Analysis of biochar properties

Various analytical techniques were employed to evaluate the physical properties of the ground WB. First, the microstructure and surface elemental composition of WB were examined using Scanning Electron Microscopy (SEM) coupled with Energy Dispersive Spectroscopy (EDS). Surface functional groups were analyzed using Fourier Transform Infrared Spectroscopy (FTIR, Bruker VERTEX 80v) within the frequency range of 4000–400 cm⁻1. In addition, the surface chemical composition was assessed through X-ray Photoelectron Spectroscopy (XPS, Thermo Scientific, USA) utilizing Al Kα radiation. The porosity characteristics were evaluated using a Tristar II surface area analyzer by measuring nitrogen adsorption–desorption isotherms at liquid nitrogen temperature (77 K, − 196 °C).

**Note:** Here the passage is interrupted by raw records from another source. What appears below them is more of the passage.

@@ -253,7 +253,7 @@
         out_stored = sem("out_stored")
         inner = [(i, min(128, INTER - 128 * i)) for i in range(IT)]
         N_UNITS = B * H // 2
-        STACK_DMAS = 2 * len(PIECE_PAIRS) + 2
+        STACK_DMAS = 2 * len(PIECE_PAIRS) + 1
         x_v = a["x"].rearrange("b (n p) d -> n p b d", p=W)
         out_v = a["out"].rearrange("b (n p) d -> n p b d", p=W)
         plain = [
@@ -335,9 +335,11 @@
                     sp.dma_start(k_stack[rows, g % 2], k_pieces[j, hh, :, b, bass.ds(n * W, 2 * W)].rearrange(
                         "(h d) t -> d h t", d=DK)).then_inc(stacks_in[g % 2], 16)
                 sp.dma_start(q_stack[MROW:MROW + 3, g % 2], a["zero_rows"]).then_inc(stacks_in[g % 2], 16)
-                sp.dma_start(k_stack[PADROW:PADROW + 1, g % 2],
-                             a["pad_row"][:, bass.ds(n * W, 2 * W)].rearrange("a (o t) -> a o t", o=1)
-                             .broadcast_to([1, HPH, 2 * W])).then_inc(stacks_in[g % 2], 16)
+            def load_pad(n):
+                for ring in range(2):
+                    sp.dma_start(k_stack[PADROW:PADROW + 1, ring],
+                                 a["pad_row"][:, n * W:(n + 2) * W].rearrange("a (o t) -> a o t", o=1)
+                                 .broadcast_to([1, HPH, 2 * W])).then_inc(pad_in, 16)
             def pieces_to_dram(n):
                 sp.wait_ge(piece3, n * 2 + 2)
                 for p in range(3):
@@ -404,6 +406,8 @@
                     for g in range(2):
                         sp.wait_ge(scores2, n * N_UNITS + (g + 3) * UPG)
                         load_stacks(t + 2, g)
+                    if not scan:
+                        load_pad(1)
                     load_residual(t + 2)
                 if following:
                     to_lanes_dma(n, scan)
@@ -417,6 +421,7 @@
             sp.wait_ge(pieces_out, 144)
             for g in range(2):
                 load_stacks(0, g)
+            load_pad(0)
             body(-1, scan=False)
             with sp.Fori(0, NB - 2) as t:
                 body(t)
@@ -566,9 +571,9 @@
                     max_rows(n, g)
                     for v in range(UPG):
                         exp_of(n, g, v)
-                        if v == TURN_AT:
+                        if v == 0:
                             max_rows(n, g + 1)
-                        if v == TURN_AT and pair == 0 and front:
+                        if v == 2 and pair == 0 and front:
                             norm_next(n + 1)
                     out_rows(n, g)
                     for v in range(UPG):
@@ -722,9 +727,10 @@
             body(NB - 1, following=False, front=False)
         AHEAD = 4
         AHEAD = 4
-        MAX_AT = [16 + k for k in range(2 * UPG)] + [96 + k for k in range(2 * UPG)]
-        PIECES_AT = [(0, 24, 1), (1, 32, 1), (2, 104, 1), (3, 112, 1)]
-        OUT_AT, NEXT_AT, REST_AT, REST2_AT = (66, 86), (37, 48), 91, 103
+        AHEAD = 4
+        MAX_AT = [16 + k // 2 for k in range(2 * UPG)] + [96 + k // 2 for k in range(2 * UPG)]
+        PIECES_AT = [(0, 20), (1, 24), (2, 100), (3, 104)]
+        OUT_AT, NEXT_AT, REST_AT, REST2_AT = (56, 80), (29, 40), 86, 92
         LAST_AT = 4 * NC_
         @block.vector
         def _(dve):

Based on these measurements, the Brunauer–Emmett–Teller (BET) method was applied to determine the specific surface area, and the Barrett–Joyner–Halenda (BJH) method was used to analyze the pore size distribution quantitatively. Furthermore, to obtain additional insights into the internal pore structure, mercury intrusion porosimetry (MIP) was performed using an Autopore porosimeter.

Biochar-concrete experimental program

All specimens were initially cured for 24 h under controlled conditions at 22 ± 3 °C and 60 ± 3% relative humidity. After demolding, the specimens were subjected to water curing for 28, 56, and 365 days at 20 ± 3 °C and 95 ± 5% relative humidity to minimize moisture loss.

For each mix, three cylindrical specimens were prepared for compressive strength testing at 28, 56, and 365 days. Three prismatic specimens per mix were tested for flexural strength at 28 and 56 days, and an additional three prismatic specimens were allocated for freeze–thaw resistance testing.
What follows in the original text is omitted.